## WORK REQUIRED:
From the entries that follow, extract each line holding the string "back".

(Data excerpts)
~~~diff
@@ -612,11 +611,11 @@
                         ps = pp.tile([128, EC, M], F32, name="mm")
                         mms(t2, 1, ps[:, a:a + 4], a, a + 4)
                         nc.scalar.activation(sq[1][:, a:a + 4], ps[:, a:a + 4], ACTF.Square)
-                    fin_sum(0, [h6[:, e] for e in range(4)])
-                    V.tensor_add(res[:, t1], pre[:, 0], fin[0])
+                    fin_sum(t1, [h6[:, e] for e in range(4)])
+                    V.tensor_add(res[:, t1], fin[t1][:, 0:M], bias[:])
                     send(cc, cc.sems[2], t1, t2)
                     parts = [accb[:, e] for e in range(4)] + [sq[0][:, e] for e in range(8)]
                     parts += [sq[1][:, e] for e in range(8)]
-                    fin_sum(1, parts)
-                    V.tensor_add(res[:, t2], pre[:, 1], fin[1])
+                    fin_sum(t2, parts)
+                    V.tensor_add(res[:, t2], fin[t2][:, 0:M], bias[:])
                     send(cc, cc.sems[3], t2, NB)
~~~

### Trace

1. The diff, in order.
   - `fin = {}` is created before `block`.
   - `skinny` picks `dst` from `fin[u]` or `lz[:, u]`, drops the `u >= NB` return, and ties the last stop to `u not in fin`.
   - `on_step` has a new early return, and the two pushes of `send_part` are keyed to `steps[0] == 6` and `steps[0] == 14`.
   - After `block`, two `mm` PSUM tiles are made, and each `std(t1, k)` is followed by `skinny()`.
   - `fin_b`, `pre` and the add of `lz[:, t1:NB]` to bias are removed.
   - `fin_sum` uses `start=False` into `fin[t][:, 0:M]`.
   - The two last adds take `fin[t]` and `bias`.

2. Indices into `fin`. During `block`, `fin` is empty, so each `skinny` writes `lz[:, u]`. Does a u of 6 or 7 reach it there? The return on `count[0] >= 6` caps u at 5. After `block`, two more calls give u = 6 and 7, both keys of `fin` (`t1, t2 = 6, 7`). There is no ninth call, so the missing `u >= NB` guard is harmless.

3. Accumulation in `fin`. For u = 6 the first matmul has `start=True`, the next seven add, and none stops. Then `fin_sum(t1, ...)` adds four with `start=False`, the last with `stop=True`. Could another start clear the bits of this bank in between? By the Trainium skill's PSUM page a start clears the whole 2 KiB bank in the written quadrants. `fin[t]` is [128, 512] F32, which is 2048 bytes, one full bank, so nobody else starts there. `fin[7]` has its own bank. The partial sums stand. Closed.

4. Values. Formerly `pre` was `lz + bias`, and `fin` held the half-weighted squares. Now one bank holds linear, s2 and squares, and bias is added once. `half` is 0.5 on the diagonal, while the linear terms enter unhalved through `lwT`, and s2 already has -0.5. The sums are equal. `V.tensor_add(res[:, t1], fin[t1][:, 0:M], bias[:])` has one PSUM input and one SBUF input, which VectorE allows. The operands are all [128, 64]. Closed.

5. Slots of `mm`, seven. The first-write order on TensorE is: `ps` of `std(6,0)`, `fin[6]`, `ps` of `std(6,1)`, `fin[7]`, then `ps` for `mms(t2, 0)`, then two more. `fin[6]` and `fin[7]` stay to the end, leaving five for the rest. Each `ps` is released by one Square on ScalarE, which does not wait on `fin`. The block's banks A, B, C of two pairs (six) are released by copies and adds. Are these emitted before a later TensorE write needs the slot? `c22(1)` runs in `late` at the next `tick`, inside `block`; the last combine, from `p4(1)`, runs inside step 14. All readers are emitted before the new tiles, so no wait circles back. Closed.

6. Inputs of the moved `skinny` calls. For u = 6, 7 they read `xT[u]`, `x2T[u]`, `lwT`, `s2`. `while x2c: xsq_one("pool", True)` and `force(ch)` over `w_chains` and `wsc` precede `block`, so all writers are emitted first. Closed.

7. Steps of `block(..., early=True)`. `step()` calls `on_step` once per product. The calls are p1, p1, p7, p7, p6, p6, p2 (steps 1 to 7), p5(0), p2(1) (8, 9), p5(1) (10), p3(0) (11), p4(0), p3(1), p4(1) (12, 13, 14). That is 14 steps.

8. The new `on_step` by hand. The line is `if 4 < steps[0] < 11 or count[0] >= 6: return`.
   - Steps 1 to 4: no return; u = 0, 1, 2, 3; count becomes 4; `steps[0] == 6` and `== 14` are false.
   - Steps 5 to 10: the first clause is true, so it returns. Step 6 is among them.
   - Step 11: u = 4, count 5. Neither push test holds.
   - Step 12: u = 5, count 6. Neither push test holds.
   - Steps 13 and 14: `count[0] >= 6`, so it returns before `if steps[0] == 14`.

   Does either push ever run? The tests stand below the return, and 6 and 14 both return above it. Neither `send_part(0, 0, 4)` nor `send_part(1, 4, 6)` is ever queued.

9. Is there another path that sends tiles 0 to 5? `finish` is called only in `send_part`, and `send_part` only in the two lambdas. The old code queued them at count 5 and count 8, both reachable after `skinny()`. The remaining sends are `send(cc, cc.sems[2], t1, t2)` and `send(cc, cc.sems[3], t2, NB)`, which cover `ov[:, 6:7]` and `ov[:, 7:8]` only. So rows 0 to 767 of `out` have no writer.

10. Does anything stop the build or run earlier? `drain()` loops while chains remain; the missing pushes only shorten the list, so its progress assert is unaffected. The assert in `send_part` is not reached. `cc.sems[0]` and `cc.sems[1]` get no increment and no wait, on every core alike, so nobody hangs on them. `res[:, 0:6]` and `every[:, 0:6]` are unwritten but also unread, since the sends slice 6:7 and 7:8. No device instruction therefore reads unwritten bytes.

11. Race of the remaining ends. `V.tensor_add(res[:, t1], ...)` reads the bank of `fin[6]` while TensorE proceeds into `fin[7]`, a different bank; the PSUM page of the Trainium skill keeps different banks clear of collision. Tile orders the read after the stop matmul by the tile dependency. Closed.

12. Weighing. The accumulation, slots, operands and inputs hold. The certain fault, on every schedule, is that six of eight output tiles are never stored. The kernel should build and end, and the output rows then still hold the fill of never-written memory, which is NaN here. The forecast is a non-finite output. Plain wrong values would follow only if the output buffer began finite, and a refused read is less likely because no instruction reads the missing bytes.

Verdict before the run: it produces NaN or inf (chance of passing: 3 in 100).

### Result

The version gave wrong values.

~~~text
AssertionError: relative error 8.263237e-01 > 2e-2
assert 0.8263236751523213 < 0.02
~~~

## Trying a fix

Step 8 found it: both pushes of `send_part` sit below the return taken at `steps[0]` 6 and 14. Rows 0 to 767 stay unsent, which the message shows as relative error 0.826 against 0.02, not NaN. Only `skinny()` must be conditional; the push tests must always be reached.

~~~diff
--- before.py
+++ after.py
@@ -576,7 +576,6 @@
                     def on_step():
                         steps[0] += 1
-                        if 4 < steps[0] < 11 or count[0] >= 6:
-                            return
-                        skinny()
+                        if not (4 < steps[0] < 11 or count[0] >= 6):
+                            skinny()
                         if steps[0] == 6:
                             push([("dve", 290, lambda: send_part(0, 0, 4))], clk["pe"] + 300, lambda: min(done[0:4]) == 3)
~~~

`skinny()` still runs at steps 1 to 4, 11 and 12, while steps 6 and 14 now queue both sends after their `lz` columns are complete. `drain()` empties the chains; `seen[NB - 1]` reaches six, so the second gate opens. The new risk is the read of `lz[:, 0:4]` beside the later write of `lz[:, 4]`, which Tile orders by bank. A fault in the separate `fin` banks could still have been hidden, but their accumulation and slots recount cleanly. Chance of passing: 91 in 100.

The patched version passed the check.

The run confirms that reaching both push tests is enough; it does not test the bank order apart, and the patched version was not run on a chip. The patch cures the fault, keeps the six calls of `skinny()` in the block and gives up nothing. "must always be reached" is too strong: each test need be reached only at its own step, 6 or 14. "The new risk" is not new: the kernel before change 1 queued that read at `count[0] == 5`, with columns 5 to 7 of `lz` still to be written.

* * *

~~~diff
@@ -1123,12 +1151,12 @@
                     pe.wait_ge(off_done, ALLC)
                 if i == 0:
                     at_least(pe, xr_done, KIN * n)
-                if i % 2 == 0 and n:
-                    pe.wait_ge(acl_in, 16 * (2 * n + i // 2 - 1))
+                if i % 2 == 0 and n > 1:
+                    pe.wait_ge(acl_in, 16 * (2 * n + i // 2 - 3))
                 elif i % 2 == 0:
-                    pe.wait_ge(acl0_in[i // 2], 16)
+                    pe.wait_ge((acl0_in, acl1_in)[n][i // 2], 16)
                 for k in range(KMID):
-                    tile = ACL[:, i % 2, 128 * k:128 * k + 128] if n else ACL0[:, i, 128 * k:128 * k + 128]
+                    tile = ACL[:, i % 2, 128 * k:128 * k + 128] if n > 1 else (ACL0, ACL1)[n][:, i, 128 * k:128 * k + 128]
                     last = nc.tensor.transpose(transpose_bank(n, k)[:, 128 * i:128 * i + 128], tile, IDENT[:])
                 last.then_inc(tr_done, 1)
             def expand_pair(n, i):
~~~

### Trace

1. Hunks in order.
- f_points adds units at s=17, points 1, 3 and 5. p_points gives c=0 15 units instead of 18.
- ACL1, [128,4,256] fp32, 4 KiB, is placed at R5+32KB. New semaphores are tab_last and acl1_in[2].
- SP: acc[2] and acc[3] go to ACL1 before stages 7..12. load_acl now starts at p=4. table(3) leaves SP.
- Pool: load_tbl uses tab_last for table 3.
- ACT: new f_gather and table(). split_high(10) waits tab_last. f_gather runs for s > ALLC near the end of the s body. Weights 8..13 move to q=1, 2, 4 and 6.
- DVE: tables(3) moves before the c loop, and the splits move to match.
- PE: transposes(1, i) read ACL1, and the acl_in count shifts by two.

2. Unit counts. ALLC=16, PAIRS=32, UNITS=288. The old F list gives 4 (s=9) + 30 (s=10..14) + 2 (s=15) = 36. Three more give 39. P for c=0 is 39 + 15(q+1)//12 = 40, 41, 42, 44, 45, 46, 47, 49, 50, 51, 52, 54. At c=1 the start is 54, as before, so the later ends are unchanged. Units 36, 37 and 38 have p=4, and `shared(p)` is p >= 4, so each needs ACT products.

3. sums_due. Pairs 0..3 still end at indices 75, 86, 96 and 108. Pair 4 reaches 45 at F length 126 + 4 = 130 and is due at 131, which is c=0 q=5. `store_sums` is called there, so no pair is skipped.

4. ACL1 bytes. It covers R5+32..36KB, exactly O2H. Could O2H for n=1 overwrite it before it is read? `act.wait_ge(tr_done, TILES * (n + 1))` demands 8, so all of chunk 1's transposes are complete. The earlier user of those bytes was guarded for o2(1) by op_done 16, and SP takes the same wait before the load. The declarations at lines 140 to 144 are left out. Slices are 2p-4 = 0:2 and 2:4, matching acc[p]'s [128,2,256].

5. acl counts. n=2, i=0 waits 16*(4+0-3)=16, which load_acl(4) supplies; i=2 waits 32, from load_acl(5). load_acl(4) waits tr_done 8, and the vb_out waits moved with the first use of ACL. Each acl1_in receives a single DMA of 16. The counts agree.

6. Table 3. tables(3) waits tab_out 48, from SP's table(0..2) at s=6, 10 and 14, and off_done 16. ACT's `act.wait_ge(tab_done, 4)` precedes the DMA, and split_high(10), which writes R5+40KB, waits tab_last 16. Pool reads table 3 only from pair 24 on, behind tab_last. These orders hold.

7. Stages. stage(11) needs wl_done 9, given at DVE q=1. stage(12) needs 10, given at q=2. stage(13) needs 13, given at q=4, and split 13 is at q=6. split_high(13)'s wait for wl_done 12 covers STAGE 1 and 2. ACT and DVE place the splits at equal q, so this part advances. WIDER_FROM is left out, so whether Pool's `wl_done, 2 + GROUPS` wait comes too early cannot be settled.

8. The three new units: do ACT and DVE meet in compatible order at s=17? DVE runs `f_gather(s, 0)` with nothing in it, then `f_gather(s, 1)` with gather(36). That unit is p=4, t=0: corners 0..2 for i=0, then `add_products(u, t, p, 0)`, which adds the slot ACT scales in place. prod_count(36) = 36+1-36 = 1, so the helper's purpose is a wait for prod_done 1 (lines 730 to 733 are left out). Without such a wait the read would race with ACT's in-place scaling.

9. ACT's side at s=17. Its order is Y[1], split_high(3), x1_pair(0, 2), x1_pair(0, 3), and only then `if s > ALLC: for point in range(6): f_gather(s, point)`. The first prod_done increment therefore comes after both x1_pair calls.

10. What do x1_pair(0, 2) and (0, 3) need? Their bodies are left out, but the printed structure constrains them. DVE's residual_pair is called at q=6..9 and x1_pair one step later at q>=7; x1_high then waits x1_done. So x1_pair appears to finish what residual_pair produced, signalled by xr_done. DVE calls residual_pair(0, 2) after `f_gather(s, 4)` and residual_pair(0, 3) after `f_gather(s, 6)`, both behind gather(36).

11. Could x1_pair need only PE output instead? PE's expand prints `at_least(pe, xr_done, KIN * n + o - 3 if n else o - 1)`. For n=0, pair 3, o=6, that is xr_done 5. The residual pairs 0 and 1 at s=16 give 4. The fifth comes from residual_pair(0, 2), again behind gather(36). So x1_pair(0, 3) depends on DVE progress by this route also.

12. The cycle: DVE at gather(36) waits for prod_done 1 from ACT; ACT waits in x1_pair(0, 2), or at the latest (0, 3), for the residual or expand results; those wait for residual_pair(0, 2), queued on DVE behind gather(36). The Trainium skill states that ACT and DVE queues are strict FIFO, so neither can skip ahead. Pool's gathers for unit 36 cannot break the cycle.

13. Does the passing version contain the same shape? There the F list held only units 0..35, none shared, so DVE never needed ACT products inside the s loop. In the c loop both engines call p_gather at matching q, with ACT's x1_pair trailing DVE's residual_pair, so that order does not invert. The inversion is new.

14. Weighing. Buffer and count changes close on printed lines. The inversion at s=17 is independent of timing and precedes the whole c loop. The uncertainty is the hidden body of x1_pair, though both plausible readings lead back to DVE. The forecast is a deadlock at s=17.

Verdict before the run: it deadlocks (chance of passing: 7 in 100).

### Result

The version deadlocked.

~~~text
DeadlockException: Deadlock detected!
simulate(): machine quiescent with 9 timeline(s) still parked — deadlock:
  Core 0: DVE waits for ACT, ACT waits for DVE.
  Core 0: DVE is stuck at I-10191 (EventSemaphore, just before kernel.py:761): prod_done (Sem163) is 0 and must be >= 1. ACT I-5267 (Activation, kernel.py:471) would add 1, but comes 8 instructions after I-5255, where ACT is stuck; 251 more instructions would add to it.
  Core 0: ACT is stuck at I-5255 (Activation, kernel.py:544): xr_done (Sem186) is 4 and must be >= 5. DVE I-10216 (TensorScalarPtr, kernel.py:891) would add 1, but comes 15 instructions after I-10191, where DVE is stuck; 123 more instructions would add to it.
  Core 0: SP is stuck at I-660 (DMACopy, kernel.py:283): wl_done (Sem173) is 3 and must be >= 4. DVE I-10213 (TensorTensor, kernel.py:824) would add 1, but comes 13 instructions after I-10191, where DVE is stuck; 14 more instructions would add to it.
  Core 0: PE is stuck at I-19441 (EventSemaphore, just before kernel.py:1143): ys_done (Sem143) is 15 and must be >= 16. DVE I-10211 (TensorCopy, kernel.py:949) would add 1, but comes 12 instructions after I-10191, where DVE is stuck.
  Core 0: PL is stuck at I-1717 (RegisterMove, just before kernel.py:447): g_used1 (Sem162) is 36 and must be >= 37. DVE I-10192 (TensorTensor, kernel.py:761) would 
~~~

## ANSWER TO THIS EXERCISE:
5. Slots of `mm`, seven. The first-write order on TensorE is: `ps` of `std(6,0)`, `fin[6]`, `ps` of `std(6,1)`, `fin[7]`, then `ps` for `mms(t2, 0)`, then two more. `fin[6]` and `fin[7]` stay to the end, leaving five for the rest. Each `ps` is released by one Square on ScalarE, which does not wait on `fin`. The block's banks A, B, C of two pairs (six) are released by copies and adds. Are these emitted before a later TensorE write needs the slot? `c22(1)` runs in `late` at the next `tick`, inside `block`; the last combine, from `p4(1)`, runs inside step 14. All readers are emitted before the new tiles, so no wait circles back. Closed.
14. Weighing. Buffer and count changes close on printed lines. The inversion at s=17 is independent of timing and precedes the whole c loop. The uncertainty is the hidden body of x1_pair, though both plausible readings lead back to DVE. The forecast is a deadlock at s=17.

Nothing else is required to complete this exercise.